Collected data entries
______________________________

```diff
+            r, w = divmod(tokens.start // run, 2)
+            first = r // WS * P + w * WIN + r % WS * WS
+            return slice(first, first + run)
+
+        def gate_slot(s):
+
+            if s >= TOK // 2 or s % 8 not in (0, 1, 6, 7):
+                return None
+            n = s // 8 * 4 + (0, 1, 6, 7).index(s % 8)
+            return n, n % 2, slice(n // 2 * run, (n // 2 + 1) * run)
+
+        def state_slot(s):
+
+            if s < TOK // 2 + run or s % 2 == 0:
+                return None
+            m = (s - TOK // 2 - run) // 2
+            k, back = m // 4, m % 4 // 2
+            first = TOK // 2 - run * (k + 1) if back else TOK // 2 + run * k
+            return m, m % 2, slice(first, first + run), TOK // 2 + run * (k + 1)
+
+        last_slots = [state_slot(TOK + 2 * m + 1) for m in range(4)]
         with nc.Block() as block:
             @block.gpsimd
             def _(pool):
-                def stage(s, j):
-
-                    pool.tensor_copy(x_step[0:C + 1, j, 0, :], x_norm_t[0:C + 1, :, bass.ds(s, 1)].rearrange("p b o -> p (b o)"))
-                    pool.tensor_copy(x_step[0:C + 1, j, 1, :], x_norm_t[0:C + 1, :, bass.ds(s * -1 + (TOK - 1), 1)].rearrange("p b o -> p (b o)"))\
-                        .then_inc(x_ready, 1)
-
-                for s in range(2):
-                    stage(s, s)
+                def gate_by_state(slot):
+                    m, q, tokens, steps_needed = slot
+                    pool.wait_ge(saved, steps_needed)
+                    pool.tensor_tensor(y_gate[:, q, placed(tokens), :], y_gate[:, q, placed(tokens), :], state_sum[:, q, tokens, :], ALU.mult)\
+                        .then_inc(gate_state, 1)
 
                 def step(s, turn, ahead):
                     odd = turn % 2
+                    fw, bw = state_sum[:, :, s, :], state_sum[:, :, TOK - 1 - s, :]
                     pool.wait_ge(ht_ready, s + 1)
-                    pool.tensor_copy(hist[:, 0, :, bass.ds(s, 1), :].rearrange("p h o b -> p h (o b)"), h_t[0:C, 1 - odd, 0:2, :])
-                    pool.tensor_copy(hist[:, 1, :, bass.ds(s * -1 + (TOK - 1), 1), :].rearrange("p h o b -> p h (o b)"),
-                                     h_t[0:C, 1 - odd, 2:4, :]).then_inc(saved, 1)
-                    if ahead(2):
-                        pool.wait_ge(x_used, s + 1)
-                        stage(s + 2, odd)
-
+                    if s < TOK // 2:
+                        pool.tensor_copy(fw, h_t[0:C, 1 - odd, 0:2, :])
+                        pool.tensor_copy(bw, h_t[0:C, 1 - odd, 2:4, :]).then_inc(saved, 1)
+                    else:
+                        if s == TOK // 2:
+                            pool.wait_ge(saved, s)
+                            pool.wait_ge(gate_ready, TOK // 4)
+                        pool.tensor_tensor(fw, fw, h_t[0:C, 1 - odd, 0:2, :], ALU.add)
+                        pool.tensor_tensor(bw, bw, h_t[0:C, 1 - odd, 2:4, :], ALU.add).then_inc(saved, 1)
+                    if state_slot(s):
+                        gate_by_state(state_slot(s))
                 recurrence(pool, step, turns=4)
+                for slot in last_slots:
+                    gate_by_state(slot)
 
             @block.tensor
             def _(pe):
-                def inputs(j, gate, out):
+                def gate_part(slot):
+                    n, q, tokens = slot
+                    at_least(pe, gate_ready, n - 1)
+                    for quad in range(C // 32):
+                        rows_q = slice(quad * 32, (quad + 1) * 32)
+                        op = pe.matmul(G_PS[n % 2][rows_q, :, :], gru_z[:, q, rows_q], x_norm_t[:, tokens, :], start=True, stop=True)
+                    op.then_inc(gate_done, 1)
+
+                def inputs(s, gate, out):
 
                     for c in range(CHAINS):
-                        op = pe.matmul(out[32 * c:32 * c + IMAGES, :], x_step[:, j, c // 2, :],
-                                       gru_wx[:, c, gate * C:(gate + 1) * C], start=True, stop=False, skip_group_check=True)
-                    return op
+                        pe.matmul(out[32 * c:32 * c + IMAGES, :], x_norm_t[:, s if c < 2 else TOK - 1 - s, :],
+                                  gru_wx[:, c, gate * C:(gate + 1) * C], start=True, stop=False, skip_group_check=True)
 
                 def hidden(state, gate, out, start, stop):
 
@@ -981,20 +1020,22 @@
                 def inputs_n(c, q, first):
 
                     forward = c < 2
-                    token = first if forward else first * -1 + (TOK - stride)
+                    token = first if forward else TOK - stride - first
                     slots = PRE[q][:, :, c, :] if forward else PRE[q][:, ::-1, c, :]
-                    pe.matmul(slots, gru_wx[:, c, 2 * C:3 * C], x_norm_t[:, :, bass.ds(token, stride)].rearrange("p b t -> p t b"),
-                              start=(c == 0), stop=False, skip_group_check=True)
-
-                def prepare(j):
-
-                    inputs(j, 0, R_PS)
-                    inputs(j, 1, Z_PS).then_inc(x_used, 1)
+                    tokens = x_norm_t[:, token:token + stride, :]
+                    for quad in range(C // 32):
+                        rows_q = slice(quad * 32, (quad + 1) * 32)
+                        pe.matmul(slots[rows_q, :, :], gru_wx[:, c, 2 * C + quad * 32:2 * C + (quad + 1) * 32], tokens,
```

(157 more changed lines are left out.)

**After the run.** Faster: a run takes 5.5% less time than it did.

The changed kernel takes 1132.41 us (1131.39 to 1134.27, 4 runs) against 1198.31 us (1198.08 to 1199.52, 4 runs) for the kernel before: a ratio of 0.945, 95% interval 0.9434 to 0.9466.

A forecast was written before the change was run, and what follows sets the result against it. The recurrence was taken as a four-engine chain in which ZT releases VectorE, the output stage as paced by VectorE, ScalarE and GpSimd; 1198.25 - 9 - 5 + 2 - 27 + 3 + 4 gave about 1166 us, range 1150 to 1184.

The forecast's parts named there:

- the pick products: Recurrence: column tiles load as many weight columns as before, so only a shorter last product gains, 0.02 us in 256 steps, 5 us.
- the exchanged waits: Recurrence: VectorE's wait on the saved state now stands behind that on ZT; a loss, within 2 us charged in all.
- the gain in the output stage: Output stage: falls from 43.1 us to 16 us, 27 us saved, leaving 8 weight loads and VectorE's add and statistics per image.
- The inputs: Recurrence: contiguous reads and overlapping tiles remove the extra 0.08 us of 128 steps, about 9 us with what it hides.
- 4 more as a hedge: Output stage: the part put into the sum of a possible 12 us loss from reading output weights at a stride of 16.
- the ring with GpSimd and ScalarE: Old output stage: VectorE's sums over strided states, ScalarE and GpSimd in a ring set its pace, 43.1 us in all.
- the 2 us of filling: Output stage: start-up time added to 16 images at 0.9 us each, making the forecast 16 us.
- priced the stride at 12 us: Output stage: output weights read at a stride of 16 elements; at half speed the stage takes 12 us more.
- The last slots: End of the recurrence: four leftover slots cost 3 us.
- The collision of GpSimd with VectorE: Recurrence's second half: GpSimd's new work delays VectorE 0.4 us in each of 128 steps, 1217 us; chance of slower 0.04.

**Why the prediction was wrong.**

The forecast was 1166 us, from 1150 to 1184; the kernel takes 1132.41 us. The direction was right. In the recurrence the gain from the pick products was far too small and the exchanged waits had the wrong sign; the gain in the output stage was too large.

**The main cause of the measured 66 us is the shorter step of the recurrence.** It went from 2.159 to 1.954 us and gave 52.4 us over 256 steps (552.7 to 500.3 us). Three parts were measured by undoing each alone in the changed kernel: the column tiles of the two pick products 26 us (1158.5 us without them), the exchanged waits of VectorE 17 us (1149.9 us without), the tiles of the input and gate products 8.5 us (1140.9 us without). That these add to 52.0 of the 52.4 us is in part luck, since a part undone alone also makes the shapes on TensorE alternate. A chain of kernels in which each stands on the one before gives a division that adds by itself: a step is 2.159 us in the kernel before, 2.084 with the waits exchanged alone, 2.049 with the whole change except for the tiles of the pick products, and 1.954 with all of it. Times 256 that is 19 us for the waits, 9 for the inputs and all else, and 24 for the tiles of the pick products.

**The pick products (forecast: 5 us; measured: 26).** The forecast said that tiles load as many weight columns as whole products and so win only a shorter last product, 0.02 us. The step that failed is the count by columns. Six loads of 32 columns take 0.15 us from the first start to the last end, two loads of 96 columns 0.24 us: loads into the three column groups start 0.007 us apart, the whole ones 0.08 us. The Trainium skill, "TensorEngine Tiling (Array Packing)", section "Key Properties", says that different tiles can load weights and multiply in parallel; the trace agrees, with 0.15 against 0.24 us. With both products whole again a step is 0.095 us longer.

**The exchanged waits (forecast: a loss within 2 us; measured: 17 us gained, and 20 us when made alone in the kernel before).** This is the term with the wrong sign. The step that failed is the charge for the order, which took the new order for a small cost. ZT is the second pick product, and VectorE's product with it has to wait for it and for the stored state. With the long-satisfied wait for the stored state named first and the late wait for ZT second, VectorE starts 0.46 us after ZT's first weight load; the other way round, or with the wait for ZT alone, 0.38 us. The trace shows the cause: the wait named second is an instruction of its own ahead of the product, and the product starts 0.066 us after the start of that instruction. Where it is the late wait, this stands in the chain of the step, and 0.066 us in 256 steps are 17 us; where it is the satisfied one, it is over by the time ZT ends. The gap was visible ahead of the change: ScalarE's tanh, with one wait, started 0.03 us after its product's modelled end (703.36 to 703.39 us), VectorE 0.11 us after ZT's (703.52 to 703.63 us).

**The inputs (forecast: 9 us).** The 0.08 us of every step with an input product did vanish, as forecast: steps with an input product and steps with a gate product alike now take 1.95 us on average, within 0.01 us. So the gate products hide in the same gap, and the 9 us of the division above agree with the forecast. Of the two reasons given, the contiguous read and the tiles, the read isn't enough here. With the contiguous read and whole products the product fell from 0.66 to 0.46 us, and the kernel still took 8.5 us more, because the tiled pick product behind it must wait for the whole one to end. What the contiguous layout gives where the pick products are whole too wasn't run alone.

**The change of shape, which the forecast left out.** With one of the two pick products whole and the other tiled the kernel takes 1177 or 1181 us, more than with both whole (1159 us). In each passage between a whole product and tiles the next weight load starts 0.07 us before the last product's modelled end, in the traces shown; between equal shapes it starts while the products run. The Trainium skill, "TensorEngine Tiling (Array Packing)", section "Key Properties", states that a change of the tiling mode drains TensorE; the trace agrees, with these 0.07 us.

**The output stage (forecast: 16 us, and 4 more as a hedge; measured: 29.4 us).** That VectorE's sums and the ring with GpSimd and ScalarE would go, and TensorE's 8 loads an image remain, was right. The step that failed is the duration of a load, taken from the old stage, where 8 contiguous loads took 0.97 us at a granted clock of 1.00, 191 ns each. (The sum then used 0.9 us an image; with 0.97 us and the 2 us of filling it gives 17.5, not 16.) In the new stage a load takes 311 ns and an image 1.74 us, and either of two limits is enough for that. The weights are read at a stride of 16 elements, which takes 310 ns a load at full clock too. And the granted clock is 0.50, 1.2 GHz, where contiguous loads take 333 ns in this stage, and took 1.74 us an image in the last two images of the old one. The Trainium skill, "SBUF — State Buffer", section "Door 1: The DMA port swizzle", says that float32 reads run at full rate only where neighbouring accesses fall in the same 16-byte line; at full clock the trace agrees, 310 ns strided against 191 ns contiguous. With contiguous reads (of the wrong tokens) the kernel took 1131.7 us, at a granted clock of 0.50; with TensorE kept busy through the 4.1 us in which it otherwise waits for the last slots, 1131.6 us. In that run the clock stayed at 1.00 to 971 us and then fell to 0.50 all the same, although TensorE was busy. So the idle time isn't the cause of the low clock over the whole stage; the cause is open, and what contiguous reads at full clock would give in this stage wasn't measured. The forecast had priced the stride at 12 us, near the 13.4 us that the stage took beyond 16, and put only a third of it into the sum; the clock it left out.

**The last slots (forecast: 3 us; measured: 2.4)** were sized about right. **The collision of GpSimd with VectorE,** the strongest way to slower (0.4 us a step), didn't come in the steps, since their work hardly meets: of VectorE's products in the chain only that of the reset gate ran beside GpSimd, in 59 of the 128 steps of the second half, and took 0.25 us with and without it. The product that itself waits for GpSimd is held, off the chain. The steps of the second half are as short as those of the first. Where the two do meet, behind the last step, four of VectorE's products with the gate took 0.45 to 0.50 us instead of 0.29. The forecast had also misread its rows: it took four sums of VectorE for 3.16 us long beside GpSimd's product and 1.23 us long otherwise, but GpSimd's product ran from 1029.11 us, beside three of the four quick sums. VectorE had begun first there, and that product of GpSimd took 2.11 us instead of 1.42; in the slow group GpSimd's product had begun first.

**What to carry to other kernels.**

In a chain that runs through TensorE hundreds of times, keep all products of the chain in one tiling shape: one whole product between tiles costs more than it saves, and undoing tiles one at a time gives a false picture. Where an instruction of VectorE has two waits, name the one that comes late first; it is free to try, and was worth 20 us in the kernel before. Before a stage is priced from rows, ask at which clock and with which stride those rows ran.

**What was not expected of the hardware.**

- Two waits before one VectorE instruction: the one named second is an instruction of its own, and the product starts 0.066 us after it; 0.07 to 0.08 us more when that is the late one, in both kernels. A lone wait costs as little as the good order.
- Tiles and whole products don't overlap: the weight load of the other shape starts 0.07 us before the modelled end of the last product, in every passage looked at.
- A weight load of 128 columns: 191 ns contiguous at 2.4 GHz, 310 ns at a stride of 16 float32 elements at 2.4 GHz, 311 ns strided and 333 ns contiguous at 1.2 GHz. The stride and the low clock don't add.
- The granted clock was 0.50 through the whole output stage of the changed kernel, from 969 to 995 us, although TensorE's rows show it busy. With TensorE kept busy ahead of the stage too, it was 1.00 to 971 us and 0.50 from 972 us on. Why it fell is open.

______________________________

## Problem statement
Once the line with "- 4 more as" is found in the records above, print exactly that line and every line after it through the line with "- the 2 us of".

## Expected answer
- 4 more as a hedge: Output stage: the part put into the sum of a possible 12 us loss from reading output weights at a stride of 16.
- the ring with GpSimd and ScalarE: Old output stage: VectorE's sums over strided states, ScalarE and GpSimd in a ring set its pace, 43.1 us in all.
- the 2 us of filling: Output stage: start-up time added to 16 images at 0.9 us each, making the forecast 16 us.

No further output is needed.